Stochastic integral of continuous integrand with bounded variation

Question

Let me consider the $0=t_{0}<t_{1}<\ldots<t_{n}=T$ partition of the time interval $\left[0,T\right]$. I know that under very general assumptions, if $X$ is a continuous deterministic function, then

$$\sum_{i}X\left(s_{i}\right)\left[Y\left(t_{i}\right)-Y\left(t_{i-1}\right)\right]\overset{p}{\rightarrow}\int_{0}^{T}X\left(t\right)dY\left(t\right),$$

where $s_{i}\in\left[t_{i-1},t_{i}\right]$. So it is not necessary to choose $s_{i}=t_{i-1}$ (the beginning of the time interval $\left[t_{i-1},t_{i}\right]$) in the integral approximating sum, as the Itô integral construction would suggest. (See my previous question: Convergence of approximating integral sum in case of stochastic integrals).

I know that the convergence above is guaranteed if $s_{i}=t_{i-1}$ (, even in the case when $X$ is continuous, but NOT necessary has bounded variation).

Can the convergence above somehow be expanded to continuous integrand with bounded variation? Other words, does it matter where to choose $s_{i}$ in the integral approximating sum in order to reach any kind of convergence when the $X$ integrand is continuous (stochastic) process with bounded variation?

I think choosing $s_i$ does matter (so we can't choose it arbitrarily), but do we know any (counter) example?

Answer 1

By partial summation/integration it is possible to have the $s_i \in (t_i, t_i+1)$ for all $i$.

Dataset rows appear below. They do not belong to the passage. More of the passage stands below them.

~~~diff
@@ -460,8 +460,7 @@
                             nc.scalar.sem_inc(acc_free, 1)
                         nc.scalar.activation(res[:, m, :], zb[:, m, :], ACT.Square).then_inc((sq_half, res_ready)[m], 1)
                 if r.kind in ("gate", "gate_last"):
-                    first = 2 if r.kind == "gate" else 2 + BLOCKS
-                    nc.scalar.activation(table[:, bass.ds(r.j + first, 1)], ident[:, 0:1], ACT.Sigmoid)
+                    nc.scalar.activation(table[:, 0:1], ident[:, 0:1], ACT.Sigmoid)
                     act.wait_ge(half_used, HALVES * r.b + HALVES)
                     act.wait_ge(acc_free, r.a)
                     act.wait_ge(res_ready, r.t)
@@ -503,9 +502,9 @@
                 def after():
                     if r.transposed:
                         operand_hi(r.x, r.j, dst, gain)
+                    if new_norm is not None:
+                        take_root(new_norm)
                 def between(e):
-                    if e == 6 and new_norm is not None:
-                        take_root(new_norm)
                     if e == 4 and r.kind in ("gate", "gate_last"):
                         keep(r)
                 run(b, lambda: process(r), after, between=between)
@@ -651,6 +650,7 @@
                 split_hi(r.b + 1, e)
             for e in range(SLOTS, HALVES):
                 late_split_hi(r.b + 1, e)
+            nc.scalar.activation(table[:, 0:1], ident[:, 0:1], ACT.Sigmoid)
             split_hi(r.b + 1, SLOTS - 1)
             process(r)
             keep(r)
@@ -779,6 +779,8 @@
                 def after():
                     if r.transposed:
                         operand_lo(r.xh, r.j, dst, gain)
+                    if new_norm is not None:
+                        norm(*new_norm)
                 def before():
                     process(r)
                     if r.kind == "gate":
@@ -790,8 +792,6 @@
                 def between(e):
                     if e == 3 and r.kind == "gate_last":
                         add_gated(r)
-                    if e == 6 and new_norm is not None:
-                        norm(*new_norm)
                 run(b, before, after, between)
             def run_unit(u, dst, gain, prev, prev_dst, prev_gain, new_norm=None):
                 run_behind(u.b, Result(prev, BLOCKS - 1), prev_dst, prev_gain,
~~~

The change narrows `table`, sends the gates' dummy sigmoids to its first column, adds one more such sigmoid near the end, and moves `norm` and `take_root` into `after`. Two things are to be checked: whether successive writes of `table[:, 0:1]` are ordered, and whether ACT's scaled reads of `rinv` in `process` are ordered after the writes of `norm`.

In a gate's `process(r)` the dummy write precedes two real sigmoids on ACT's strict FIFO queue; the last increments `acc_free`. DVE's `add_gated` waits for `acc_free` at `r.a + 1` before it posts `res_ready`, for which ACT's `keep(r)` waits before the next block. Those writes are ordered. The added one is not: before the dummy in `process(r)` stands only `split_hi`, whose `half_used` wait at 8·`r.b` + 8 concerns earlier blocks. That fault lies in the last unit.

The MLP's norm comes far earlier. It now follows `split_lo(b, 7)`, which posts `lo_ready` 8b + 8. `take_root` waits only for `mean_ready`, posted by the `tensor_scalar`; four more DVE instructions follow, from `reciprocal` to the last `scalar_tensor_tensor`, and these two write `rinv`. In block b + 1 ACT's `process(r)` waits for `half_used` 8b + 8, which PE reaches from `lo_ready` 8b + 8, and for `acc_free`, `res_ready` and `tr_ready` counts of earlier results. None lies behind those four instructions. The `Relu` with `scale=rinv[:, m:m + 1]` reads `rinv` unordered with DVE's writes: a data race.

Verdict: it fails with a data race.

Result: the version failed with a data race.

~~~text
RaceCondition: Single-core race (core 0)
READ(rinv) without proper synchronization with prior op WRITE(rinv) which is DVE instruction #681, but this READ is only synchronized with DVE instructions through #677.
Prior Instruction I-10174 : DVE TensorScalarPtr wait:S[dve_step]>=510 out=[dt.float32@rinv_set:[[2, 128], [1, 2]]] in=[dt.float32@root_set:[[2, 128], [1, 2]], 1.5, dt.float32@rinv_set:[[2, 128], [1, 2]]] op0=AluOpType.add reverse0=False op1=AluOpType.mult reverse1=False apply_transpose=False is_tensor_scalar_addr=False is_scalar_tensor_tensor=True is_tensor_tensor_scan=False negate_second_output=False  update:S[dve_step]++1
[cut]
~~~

Indeed we have $$ \sum_{i=0}^{n-1} X_{s_i}(Y_{t_i} - Y_{t_{i-1}}) = \sum_{i=0}^{n-1} X_{s_i} Y_{t_{i+1}} - \sum_{i=0}^{n-1} X_{s_i} Y_{t_i} = X_{s_{n-1}} Y_{t_n} - X_{s_0} Y_{t_0} - \sum_{i=1}^{n-1} Y_{t_i} (X_{s_i} - X_{s_{i-1}}) \rightarrow X_T Y_T - X_0 Y_0 - \int_0^T Y_r d X_r = \int_0^T X_s \, d Y_s$$.

Here we used that the integral with respect to $X_r$ is simply a Stieltjes integral and there is no quadratic covariation between $X$ and $Y$ since $X$ is of bounded variation.